Stability analysis of fuzzy control systems.

S G Cao1, N W Rees, G Feng

  • 1Dept. of Syst. & Control, New South Wales Univ., Sydney, NSW.

IEEE Transactions on Systems, Man, and Cybernetics. Part B, Cybernetics : a Publication of the IEEE Systems, Man, and Cybernetics Society
|January 1, 1996
PubMed
Summary

This study introduces a discrete-time fuzzy control system for enhanced stability.
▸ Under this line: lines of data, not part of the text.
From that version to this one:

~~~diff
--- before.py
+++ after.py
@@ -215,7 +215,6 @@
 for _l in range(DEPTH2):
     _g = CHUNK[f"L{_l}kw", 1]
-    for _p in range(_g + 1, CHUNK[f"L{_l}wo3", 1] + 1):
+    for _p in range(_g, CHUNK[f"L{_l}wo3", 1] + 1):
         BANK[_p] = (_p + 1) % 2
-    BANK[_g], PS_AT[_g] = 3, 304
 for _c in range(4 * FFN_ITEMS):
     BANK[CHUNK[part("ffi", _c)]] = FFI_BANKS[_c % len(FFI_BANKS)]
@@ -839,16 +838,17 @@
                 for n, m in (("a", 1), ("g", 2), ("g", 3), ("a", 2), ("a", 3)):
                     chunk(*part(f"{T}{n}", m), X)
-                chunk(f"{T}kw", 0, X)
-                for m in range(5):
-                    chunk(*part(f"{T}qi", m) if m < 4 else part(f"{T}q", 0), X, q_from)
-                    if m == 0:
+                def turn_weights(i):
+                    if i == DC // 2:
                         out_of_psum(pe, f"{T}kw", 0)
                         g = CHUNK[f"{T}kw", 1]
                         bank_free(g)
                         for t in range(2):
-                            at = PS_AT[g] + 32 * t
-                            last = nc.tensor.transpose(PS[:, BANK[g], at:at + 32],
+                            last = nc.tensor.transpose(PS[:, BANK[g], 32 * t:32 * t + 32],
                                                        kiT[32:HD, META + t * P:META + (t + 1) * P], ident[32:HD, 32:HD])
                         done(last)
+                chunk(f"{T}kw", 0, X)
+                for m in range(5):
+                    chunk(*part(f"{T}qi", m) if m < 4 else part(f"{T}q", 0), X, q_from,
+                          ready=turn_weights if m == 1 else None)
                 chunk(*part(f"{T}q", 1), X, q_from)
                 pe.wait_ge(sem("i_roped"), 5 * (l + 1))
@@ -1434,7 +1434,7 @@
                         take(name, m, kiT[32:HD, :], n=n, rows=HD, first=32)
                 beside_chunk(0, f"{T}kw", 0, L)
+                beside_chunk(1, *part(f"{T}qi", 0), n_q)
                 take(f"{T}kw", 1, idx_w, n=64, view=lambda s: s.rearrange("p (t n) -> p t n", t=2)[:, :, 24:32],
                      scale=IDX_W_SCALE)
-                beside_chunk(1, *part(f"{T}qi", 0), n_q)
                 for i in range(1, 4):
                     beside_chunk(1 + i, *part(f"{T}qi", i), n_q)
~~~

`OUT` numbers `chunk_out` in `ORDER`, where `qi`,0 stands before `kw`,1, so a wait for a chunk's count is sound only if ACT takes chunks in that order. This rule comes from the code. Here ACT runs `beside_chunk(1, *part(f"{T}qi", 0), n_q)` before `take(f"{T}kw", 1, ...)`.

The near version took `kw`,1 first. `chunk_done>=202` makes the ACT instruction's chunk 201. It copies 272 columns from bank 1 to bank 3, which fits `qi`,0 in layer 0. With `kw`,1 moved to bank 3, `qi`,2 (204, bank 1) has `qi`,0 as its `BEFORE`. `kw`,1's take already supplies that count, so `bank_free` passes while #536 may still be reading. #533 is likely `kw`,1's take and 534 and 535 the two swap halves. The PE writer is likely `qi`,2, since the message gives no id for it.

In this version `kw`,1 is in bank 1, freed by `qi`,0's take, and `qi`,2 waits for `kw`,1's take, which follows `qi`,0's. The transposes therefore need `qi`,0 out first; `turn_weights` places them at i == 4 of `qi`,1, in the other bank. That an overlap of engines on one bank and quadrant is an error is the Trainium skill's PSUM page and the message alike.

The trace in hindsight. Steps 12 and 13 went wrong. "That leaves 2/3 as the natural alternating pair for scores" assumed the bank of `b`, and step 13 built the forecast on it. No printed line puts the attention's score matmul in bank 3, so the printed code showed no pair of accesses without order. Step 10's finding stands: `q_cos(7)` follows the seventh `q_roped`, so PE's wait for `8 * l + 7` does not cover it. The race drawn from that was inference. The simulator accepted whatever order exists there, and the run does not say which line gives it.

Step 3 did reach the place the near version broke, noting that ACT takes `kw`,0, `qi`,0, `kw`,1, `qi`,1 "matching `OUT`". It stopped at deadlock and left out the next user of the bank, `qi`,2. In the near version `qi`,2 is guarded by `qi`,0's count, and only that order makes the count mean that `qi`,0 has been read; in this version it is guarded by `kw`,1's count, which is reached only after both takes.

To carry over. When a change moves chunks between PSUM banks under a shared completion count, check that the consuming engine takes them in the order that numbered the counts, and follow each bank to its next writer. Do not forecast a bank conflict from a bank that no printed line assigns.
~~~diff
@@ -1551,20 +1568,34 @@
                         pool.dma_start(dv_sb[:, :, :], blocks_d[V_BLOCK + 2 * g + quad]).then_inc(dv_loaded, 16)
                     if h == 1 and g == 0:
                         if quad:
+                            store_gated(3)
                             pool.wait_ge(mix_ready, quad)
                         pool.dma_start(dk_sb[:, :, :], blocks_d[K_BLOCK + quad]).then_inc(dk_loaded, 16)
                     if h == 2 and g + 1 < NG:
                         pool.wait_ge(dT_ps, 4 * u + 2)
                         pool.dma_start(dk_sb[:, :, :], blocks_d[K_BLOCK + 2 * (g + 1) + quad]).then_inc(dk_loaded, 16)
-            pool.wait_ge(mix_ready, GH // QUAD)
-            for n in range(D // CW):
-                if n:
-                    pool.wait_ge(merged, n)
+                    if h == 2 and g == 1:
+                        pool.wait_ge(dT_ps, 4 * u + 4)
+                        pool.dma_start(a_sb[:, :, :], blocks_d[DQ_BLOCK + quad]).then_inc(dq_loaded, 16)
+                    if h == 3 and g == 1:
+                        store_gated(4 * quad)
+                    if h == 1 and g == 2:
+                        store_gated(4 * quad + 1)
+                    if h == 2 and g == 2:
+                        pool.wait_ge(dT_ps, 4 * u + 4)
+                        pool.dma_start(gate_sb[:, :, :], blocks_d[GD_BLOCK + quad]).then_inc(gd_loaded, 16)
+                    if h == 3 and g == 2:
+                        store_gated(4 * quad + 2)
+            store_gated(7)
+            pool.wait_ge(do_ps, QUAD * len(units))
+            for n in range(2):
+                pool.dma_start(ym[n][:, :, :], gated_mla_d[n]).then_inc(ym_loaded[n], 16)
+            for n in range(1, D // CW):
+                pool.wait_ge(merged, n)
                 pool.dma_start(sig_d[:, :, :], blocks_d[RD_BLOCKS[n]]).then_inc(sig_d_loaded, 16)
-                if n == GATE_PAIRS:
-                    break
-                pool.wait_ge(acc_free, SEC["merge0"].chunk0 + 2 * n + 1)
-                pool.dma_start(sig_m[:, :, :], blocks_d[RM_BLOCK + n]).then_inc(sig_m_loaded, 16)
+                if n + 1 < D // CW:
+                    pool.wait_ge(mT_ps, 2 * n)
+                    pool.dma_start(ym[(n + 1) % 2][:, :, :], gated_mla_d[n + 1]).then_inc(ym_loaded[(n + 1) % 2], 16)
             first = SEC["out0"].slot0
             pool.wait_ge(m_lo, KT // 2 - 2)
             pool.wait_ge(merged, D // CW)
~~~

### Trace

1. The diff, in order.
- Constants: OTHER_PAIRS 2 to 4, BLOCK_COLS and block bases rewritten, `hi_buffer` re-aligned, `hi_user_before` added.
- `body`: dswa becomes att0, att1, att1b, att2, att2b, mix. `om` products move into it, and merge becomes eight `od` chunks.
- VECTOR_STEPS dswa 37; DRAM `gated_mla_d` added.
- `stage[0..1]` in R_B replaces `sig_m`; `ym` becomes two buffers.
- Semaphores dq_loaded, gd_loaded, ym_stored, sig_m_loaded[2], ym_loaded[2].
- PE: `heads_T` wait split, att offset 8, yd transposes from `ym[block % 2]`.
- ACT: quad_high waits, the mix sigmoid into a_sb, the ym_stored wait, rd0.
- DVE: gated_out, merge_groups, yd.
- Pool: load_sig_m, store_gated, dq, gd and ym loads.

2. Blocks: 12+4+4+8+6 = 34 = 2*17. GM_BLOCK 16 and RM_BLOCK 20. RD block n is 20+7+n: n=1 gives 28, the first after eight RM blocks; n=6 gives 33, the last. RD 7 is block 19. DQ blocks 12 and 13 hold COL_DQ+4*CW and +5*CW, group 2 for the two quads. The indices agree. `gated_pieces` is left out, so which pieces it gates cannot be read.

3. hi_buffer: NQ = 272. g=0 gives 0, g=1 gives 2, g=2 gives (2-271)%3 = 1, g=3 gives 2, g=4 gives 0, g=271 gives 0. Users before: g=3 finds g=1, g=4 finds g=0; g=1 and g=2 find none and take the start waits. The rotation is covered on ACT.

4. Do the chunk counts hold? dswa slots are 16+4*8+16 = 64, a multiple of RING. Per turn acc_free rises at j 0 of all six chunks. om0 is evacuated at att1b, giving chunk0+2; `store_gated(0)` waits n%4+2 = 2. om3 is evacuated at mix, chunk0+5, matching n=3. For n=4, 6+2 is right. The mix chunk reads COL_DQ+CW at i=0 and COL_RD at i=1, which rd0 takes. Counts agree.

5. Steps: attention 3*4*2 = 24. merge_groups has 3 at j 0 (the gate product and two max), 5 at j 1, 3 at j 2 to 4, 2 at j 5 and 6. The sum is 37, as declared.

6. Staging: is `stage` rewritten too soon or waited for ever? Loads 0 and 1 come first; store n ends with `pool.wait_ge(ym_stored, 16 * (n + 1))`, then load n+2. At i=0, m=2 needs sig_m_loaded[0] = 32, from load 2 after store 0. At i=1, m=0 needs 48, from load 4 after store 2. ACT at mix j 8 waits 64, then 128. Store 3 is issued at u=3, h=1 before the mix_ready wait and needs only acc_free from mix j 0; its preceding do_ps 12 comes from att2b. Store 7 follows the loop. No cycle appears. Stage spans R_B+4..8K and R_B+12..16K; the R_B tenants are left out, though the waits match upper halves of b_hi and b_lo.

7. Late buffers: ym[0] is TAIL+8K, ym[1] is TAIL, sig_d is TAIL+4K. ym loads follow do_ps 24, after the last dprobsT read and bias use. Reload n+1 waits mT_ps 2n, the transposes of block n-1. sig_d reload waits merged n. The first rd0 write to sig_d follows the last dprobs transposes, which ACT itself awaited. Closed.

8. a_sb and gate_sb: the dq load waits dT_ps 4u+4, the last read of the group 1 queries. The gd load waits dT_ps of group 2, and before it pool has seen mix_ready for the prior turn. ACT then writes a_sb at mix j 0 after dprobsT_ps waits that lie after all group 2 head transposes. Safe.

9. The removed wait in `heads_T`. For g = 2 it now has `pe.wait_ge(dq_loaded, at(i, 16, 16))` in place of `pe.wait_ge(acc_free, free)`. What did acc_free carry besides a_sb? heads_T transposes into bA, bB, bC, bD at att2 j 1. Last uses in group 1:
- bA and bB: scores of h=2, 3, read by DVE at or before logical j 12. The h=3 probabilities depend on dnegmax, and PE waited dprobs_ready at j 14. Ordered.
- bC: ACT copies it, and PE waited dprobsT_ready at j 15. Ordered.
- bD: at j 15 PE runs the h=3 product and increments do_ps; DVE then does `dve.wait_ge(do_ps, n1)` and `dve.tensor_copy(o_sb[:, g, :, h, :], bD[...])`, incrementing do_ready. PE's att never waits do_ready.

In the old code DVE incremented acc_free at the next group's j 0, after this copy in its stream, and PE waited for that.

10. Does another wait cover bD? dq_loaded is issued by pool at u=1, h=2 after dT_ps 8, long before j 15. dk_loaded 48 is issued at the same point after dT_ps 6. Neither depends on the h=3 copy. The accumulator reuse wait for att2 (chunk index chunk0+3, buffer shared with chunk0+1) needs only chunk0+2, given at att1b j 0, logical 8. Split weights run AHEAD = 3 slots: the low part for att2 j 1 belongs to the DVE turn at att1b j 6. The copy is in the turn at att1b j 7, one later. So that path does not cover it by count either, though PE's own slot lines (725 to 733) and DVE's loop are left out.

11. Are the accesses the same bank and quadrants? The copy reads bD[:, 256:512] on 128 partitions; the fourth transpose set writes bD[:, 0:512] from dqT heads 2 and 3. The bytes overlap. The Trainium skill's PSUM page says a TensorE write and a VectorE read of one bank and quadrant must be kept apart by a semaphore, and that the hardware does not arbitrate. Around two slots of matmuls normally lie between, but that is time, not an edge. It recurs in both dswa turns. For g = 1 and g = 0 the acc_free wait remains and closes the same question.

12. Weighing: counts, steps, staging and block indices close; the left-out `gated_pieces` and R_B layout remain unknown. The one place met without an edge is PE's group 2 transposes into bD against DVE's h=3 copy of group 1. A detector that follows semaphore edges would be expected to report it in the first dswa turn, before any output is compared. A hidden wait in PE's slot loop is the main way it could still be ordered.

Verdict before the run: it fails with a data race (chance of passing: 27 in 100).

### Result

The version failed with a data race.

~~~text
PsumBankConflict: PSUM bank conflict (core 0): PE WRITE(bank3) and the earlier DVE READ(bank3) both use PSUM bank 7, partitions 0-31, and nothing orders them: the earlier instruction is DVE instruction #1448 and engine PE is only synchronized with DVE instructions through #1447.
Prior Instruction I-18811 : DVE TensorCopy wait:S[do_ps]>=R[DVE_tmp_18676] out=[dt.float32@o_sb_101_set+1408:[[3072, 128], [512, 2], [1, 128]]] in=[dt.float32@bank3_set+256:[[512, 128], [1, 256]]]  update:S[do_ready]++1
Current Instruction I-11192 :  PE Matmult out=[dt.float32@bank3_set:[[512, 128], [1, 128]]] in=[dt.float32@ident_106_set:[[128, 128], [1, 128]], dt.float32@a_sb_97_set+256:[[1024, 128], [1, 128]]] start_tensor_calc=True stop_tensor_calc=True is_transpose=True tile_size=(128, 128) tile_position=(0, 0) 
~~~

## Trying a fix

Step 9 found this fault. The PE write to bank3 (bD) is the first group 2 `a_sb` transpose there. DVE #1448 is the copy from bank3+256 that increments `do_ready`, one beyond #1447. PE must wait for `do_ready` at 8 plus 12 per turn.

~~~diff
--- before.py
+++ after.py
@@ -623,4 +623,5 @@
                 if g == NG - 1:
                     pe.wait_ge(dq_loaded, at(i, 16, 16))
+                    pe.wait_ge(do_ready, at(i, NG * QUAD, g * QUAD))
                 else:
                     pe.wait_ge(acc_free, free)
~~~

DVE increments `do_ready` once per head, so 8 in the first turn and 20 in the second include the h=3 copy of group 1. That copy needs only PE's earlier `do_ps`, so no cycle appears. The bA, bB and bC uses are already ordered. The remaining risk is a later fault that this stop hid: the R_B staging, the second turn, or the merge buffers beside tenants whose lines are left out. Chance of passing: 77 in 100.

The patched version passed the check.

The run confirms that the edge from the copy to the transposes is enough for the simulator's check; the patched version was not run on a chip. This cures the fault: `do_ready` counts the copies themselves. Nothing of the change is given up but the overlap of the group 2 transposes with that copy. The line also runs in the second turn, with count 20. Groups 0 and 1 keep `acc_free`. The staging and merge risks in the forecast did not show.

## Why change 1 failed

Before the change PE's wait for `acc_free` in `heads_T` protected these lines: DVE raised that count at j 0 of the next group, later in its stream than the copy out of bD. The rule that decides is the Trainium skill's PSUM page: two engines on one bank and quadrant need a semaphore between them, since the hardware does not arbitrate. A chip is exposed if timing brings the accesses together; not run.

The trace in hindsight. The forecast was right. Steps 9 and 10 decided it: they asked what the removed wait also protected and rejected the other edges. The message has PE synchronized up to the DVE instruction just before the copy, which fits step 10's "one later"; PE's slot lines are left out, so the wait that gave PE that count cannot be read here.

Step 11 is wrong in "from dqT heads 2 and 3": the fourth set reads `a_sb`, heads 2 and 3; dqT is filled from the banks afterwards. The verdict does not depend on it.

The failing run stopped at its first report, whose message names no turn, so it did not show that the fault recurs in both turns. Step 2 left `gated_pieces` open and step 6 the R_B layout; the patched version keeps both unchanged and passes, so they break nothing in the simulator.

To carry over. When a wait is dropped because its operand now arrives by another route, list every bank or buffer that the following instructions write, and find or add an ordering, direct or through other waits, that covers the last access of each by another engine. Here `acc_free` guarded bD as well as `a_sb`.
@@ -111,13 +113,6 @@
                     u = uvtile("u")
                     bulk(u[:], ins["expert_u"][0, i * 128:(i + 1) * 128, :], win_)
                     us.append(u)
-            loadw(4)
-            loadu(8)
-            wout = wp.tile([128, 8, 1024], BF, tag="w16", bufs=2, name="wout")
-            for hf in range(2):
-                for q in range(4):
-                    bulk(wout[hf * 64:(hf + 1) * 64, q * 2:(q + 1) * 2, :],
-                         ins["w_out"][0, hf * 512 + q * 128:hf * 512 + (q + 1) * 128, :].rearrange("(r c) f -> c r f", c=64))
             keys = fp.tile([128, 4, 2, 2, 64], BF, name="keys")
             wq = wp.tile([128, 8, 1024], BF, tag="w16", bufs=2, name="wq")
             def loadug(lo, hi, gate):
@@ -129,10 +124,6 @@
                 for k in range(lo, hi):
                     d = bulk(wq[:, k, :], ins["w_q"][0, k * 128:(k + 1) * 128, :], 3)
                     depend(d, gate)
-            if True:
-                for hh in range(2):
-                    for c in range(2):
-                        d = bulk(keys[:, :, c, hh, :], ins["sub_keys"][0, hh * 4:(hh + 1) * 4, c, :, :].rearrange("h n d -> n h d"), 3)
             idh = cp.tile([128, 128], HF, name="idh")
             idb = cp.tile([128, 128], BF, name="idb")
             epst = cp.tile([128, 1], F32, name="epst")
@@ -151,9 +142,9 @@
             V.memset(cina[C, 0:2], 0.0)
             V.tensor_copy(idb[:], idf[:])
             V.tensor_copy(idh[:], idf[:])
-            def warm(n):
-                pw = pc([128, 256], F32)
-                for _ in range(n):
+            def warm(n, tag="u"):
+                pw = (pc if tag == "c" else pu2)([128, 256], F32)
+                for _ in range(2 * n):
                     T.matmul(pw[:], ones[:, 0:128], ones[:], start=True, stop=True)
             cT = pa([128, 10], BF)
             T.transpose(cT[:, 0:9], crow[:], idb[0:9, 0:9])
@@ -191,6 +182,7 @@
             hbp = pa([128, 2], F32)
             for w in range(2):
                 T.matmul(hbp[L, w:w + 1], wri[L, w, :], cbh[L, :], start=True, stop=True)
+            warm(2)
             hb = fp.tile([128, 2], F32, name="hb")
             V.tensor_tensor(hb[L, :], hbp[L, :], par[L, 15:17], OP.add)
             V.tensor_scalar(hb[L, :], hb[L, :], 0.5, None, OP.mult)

The proposed method provides a sufficient condition for system stability, improving upon previous findings.

Related Experiment Videos

Area of Science:

  • Control Systems Engineering
  • Fuzzy Logic Theory
  • Nonlinear System Analysis

Background:

  • Fuzzy control systems offer advantages in handling nonlinearities and uncertainties.
  • Ensuring the stability of discrete-time fuzzy control systems is crucial for reliable operation.
  • Previous stability criteria for such systems have limitations.

Purpose of the Study:

  • To propose a novel discrete-time fuzzy control system.
  • To develop a sufficient condition for guaranteeing the stability of the proposed fuzzy control system.
  • To improve upon existing stability analysis methods for fuzzy control systems.

Main Methods:

  • Design of a discrete-time fuzzy control system comprising a dynamic fuzzy model and a fuzzy state feedback controller.
  • Application of uncertain linear system theory to derive stability conditions.
  • Comparative analysis with previous stability results.

Main Results:

  • A novel discrete-time fuzzy control system is successfully proposed.
  • A sufficient condition for the stability of the fuzzy control system is derived.
  • The proposed stability condition offers improvements over previous results.

Conclusions:

  • The developed discrete-time fuzzy control system is stable under the given conditions.
  • The new stability criterion enhances the predictability and reliability of fuzzy control systems.
  • The effectiveness of the proposed method is demonstrated through an illustrative example.